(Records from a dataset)
════════════════

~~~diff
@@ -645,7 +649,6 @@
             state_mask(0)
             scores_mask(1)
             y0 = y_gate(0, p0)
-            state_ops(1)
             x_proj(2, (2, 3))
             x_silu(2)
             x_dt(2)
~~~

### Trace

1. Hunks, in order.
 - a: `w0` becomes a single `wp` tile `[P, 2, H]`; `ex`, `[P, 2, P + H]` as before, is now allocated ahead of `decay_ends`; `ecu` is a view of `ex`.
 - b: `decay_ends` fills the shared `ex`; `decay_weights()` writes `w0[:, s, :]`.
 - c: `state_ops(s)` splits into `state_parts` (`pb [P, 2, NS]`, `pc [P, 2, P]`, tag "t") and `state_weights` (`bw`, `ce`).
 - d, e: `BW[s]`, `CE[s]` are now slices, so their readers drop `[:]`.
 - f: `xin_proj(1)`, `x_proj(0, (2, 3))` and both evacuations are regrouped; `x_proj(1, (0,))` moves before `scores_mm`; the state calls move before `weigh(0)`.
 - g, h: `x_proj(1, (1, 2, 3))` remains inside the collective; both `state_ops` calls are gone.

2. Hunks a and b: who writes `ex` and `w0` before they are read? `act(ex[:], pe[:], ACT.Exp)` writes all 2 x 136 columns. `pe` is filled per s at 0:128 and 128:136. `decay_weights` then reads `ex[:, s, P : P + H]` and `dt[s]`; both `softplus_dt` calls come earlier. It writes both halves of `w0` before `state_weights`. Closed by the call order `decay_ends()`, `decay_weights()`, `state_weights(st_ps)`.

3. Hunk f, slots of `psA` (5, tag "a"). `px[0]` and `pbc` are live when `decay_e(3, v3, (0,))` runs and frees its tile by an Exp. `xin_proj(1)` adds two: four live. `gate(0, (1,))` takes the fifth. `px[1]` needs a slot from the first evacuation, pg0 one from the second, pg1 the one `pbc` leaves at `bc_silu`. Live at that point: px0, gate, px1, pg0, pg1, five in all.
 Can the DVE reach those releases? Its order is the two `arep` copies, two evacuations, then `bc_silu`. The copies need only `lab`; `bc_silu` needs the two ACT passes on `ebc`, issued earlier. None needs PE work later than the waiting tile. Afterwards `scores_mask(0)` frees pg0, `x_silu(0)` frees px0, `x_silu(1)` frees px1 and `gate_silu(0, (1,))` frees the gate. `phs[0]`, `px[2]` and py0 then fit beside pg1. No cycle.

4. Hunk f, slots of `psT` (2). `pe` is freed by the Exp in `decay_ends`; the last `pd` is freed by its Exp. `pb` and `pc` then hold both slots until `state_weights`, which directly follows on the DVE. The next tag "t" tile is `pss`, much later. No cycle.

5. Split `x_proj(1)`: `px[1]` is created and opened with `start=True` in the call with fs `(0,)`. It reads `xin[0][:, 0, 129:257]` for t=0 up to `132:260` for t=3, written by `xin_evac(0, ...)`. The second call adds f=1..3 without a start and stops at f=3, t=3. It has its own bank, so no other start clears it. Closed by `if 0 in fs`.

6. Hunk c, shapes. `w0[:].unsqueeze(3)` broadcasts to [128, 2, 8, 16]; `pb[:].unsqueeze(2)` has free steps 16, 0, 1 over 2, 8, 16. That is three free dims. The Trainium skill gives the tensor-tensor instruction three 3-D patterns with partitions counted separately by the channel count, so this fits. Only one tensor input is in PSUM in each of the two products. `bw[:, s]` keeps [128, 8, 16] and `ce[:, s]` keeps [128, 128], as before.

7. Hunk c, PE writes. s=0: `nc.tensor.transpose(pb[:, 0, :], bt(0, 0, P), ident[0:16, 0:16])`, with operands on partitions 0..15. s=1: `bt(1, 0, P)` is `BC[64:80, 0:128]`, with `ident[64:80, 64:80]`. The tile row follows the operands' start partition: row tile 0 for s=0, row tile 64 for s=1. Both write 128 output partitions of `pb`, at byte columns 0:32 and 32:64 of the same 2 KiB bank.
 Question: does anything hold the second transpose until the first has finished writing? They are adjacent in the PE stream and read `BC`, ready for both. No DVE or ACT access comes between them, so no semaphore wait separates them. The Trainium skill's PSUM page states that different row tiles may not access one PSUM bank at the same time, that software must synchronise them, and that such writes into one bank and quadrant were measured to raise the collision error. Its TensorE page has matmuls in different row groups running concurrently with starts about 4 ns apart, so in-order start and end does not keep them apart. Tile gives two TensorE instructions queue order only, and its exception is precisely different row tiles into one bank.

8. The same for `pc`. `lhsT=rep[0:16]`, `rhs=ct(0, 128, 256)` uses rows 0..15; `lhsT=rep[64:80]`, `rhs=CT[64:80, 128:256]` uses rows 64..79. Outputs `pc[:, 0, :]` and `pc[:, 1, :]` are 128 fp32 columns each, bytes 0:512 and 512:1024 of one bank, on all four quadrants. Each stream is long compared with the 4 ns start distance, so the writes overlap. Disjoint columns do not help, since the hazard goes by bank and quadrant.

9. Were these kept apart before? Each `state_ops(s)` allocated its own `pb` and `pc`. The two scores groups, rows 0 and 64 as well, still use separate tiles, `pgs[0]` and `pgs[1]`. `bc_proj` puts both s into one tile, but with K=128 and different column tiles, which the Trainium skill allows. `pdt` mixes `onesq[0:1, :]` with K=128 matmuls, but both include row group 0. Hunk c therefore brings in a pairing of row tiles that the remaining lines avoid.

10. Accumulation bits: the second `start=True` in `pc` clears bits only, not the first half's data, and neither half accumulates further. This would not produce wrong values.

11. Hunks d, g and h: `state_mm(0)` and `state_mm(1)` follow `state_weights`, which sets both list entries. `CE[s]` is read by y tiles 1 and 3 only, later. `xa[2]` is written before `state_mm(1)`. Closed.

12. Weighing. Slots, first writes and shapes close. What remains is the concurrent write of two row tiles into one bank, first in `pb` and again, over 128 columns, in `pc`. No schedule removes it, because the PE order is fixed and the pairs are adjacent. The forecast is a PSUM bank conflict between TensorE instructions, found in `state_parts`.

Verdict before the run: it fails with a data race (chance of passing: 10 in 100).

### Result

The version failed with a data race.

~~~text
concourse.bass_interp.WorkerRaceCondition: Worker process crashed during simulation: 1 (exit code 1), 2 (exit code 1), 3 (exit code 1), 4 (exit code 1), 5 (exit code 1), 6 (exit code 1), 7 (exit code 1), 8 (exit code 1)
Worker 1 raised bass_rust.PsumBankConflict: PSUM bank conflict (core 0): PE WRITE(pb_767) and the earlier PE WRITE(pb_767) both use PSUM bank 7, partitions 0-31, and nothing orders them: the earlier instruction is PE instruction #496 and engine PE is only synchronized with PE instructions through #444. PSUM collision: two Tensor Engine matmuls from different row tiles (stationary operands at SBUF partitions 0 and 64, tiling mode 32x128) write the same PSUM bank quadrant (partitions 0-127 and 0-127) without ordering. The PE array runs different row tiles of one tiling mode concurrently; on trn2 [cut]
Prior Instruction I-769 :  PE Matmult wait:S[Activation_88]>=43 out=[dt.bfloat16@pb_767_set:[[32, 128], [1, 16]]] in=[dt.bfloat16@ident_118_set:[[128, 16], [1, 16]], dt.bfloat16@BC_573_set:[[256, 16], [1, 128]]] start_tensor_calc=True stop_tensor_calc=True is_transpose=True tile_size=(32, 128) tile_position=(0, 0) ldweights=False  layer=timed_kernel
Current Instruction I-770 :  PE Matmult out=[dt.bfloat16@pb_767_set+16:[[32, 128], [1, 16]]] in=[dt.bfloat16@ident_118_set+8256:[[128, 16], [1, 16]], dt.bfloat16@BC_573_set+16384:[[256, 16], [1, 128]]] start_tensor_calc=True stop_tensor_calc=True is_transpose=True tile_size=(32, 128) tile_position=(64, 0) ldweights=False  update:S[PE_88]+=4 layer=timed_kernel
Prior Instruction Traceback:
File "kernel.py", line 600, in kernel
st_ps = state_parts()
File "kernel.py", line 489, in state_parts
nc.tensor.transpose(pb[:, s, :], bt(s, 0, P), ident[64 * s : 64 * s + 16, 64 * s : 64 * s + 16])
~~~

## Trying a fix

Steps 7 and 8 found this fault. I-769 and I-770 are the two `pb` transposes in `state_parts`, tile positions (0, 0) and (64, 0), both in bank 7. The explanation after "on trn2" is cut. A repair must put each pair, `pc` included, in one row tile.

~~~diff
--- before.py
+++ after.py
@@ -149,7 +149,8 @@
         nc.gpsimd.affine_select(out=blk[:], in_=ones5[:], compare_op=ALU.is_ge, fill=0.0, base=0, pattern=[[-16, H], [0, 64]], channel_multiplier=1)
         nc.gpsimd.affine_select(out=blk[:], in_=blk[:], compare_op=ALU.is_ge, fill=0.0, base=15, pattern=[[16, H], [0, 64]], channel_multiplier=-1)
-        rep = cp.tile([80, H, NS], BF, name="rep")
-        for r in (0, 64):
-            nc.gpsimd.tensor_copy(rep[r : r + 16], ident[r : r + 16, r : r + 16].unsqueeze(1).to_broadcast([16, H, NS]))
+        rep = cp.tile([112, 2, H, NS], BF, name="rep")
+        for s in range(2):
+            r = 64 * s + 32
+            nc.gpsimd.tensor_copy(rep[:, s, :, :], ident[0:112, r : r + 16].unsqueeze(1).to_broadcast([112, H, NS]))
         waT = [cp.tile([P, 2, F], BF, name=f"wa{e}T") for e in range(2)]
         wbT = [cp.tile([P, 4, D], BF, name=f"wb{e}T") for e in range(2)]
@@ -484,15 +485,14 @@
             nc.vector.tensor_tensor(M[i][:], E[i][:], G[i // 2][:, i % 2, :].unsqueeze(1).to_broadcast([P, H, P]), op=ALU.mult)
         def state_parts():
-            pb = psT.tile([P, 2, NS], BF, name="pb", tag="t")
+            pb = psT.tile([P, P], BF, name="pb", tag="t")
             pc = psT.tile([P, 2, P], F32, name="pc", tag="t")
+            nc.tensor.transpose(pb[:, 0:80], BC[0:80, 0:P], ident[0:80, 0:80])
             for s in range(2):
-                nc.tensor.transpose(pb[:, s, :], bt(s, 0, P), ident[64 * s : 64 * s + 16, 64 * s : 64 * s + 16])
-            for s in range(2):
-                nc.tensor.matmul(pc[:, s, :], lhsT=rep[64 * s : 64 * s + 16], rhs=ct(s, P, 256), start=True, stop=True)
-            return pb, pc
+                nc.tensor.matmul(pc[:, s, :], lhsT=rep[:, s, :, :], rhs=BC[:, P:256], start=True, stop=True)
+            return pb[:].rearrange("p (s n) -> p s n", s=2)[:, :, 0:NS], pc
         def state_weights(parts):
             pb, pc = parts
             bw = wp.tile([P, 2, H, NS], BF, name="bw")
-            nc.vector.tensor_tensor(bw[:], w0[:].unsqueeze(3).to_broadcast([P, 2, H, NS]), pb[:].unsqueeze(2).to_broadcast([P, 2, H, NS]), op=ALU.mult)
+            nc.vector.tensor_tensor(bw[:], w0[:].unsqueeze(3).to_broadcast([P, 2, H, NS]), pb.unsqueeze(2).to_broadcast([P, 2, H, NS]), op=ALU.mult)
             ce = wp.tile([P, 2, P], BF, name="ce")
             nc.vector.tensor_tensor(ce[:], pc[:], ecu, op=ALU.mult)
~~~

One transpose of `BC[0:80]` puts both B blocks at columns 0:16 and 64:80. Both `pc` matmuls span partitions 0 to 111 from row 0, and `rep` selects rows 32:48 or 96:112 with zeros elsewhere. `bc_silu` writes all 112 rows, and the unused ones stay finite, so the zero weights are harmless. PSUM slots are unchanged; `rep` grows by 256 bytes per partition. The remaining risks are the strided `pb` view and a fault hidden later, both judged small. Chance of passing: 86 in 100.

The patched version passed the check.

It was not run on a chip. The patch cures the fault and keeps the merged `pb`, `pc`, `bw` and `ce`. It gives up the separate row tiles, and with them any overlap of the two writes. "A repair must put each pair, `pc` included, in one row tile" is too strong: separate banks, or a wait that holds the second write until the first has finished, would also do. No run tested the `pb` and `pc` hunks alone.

════════════════

◆ **Aim of the exercise**
Repeat exactly the lines from the first line of the records above through the line containing "now slices, so", both included, and nothing else.

◆ **The completed task**
~~~diff
@@ -645,7 +649,6 @@
             state_mask(0)
             scores_mask(1)
             y0 = y_gate(0, p0)
-            state_ops(1)
             x_proj(2, (2, 3))
             x_silu(2)
             x_dt(2)
~~~

### Trace

1. Hunks, in order.
 - a: `w0` becomes a single `wp` tile `[P, 2, H]`; `ex`, `[P, 2, P + H]` as before, is now allocated ahead of `decay_ends`; `ecu` is a view of `ex`.
 - b: `decay_ends` fills the shared `ex`; `decay_weights()` writes `w0[:, s, :]`.
 - c: `state_ops(s)` splits into `state_parts` (`pb [P, 2, NS]`, `pc [P, 2, P]`, tag "t") and `state_weights` (`bw`, `ce`).
 - d, e: `BW[s]`, `CE[s]` are now slices, so their readers drop `[:]`.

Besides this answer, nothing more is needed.